Chargé de symbolisme, il a eu, dès la Grèce antique, droit, lui, à un dieu, Dionysos (Bacchus pour les romains), et est devenu, avec l’avènement de la chrétienté, sang du christ, symbole du sacrifice absolu et de miséricorde.
Le vin aura fait partie des plus truculentes agapes rabelaisiennes, et Baudelaire, au XIXème siècle, le plaçait, dans Les paradis artificiels, avec le haschich, dans les sources d’inspiration privilégiées du poète.
Boisson du peuple, de l’ouvrier comme du paysan, le vin a acquis progressivement des lettres de noblesse contre lesquelles il semblait bien difficile de rivaliser.

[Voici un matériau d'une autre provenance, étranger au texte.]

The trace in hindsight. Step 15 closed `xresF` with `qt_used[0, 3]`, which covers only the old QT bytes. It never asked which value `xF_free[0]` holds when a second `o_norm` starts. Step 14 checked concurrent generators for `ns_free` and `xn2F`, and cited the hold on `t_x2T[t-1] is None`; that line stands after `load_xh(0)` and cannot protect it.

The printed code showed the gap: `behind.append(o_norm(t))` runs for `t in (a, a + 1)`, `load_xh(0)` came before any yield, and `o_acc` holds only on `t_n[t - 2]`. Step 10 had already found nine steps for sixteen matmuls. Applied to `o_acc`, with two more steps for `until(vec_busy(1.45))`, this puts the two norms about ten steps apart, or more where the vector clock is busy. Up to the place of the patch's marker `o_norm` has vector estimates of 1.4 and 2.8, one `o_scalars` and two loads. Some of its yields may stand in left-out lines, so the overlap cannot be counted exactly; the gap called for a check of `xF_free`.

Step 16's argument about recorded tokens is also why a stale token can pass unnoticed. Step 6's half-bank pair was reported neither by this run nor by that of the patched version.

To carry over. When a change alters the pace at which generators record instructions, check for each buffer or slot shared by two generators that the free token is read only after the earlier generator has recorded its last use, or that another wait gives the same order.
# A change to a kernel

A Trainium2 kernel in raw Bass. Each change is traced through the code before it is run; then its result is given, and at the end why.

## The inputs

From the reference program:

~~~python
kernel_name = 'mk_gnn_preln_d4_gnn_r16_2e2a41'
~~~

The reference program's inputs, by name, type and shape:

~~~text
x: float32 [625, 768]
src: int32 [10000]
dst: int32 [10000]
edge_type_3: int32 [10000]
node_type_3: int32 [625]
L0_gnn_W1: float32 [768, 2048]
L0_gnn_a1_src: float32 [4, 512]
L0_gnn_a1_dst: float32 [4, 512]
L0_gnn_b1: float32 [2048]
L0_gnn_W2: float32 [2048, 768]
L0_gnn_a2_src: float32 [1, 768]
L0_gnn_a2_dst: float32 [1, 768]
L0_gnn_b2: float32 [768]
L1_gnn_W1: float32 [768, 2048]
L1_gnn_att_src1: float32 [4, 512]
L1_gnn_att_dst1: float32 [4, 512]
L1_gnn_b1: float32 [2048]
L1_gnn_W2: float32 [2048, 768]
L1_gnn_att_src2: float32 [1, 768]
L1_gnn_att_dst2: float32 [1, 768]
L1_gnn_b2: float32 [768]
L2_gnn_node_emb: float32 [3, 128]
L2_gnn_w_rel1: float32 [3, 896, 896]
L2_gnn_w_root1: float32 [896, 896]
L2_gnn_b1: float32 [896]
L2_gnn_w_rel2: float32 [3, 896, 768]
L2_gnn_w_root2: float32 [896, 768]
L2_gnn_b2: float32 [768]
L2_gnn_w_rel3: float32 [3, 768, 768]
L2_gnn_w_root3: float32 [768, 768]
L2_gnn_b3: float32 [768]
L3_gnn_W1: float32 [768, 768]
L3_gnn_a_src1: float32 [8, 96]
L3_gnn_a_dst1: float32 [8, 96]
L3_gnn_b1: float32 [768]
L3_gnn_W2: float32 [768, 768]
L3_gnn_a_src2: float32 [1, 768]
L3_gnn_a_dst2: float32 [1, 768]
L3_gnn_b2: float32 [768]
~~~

Pourtant, tout aurait pu être, dès le commencement, très différent : Dionysos, dieu du vin, boisson des couches aisées, n’est que la substitution tardive de Dionysos dieu de la bière, sous l’antiquité boisson des couches populaires, plus communément appelé Sabazios, représenté par un cheval ou un centaure.

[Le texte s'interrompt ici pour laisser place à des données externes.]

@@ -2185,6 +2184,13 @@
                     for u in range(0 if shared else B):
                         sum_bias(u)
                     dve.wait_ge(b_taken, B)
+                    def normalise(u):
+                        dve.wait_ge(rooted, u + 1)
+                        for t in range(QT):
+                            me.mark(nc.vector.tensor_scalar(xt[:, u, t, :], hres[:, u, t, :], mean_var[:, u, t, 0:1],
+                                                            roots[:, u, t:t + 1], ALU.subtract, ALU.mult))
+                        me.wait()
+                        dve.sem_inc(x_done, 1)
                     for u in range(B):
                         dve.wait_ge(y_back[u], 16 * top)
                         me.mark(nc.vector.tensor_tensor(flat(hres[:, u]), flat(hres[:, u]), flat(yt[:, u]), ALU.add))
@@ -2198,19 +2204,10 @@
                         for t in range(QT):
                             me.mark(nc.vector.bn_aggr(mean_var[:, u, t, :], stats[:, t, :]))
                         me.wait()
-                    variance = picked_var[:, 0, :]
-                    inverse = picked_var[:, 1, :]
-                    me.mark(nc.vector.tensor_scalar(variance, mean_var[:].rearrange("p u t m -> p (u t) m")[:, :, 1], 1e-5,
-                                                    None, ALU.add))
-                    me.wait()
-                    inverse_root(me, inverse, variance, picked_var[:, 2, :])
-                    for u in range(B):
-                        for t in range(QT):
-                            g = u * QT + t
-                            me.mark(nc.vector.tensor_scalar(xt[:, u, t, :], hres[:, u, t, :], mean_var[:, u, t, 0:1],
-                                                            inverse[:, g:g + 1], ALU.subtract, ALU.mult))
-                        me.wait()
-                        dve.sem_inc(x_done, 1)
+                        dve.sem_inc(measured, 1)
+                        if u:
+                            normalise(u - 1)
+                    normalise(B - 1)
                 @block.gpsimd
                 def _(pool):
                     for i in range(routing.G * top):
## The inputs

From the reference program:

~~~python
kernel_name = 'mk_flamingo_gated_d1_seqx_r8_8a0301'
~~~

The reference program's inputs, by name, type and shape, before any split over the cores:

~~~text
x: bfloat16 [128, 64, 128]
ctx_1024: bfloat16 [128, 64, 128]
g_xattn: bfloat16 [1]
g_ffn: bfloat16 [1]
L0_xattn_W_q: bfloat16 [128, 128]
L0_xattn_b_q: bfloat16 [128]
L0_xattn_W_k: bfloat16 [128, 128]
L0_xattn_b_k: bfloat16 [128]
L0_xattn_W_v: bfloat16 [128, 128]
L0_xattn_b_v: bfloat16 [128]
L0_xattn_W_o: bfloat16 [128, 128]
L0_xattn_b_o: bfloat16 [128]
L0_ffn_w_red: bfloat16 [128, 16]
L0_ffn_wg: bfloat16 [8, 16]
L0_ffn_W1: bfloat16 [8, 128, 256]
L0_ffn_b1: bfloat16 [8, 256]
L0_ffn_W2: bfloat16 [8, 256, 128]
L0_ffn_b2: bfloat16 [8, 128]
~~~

C’est tout un paysage littéraire et symbolique que nous avons donc, grâce à Une Petite Mousse, la possibilité de revisiter, afin de montrer que la bière, loin du traditionnel demi qui perd tout son attrait passée la première gorgée, comme nous le dit Philippe Delerm dans « La première gorgée de bière et autres plaisirs minuscules », est capable, par l’immense multiplicité des brassins répandus dans le monde entier, de nous faire rêver, voyager, méditer aussi, sur notre condition d’Hommes, au même titre que les plus grands crus viticoles.
Et quelle bière de mieux, pour commencer, que le coup de cœur du mois de Une Petite Mousse, à savoir la Boris Goudenov, un Imperial Stout brassé artisanalement et amoureusement par la Brasserie Corrézienne !
Si à l’origine, les Imperial Stouts étaient brassés en Angleterre avec les meilleurs malts du Royaume-Uni pour fournir la cour du tsar de Russie, cette bière si royale dans son essence a paradoxalement évoqué en moi la nature la plus brute, cette époque où les hommes savaient vivre harmonieusement avec elle.
Pour accompagner cette bière extraordinaire, je vous conseille le magnifique roman Estonien de Andrus Kivirähk, L’homme qui savait la langue des serpents, publié aux éditions Attila. Le roman du dernier homme qui parlait la langue des serpents, de sa sœur qui tomba amoureuse d’un ours, de sa mère qui savait faire rôtir comme personne les élans, et d’australopithèques qui élevaient des poux géants.
Tous, en quête de la mythique Salamandre, qui, seule, saura rétablir la force des traditions de ces derniers habitants de la forêt, contre la modernité galopante du village, de plus en plus proche, où s’installent désormais les hommes.
Les arômes puissants de cuir et de malts torréfiés m’ont, immédiatement et bien loin de la cour des tsars, transportés au coin d’un feu réconfortant, où il faisait bon entendre des sages nous parler des temps anciens, de ces jours où la grande Salamandre survolait, bienveillante, la forêt et les hommes, et où ces derniers savaient qu’ils n’étaient rien que les égaux de ces être que nous osons appeler, désormais, des animaux.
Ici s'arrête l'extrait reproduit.